Wednesday, March 09, 2005

Shriram's Automaton Language

Shriram's educational pearl describing the construction of a macro for an automaton language has the answer to my question last week of whether binding abstractions are really an important property of macros.

Matthias has long promoted the four primary families of applications for macros as
  1. providing cosmetics
  2. introducing binding constructs
  3. implementing control operators (i.e., altering the order of evaluation)
  4. defining data languages
Shriram's paper mentions these as well, and I'm glad he does. Macros are so universally misunderstood, even by their proponents, that it's important to know just what is and isn't important about them. (In particular, inlining code for performance gain is not a killer app of macros!)
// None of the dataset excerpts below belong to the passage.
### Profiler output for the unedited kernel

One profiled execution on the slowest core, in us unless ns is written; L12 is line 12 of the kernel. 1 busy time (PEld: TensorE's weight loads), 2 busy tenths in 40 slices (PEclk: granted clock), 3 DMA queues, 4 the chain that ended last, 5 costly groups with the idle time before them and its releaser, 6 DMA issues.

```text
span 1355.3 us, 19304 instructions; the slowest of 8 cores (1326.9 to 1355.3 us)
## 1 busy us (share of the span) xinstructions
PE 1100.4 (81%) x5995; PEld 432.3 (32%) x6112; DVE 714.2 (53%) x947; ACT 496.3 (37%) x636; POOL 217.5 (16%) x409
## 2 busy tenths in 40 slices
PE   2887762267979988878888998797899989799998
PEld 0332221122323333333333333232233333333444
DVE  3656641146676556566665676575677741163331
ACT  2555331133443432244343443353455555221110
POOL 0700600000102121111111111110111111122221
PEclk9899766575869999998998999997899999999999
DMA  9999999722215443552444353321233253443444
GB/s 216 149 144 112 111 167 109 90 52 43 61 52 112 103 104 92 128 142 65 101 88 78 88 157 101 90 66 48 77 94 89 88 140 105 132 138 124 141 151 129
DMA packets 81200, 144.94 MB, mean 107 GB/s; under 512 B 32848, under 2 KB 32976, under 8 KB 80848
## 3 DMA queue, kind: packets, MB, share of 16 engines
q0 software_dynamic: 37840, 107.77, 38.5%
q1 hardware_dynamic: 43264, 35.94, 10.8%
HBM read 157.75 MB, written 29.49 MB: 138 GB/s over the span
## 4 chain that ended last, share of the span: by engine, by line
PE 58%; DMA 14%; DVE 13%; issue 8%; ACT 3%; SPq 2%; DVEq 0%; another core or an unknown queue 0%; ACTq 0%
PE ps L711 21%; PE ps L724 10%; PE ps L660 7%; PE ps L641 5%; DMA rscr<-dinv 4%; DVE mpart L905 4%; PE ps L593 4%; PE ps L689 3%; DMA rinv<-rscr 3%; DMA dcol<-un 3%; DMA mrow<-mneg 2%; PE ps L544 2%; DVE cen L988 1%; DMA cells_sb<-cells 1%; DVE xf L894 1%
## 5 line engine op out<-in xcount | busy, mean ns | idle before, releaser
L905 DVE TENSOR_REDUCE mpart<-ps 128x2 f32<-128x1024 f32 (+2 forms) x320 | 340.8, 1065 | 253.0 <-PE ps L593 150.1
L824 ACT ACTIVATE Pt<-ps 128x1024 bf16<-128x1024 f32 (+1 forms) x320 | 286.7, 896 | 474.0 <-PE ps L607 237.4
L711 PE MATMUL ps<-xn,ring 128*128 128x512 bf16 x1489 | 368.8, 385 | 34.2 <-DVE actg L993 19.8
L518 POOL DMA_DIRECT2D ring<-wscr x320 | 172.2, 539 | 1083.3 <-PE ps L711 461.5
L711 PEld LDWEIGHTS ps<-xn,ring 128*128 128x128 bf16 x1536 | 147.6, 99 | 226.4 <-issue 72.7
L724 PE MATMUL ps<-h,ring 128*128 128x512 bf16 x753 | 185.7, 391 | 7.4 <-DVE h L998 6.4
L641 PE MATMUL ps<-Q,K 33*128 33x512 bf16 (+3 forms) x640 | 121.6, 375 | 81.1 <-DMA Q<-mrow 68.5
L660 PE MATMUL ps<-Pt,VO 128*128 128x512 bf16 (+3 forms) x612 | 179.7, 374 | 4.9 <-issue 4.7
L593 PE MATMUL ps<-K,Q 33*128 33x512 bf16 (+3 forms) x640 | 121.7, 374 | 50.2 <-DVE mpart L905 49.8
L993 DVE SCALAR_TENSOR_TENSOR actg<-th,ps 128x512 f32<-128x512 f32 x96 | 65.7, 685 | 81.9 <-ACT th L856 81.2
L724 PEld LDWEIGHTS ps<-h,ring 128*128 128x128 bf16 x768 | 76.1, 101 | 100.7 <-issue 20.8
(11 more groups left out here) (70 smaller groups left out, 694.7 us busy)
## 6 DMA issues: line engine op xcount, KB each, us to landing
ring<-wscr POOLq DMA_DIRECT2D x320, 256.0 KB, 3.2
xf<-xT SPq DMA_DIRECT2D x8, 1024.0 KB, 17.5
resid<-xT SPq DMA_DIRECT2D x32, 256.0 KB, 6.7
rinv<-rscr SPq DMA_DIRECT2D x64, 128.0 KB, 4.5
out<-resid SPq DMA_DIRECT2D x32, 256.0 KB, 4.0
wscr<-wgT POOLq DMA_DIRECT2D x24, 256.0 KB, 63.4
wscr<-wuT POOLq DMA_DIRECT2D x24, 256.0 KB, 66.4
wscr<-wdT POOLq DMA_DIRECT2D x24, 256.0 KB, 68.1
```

His paper deals particularly with the fourth use, defining data languages. And he makes the following insight:
The sub-terms of a macro invocation can contain arbitrary phrases, some of which may not even be legitimate Scheme code. In such cases, the macro construct is essentially creating an abstraction over an implementation choice. For instance, suppose a particular datum can be represented either as a procedure or as a structure.
When an embedded language is implemented as a macro, the user may in fact have no idea what parts are implemented as binding forms in the implementation. The automaton example is a perfect demonstration: you might choose to implement the names of states as symbols in an association list, or you might choose to implement them as binding mutually (tail-)recursive local procedures. In this example, your user shouldn't know what your implementation decision was, and certainly shouldn't have to know.

This is one place where the distinction between macros as language extensions and macros as embedded languages becomes significant. When you add a feature to Scheme, your user needs to know about its binding properties. By contrast, when you implement a different language in Scheme, your user thinks about the semantics of the embedded language, rather than the semantics of its implementation language.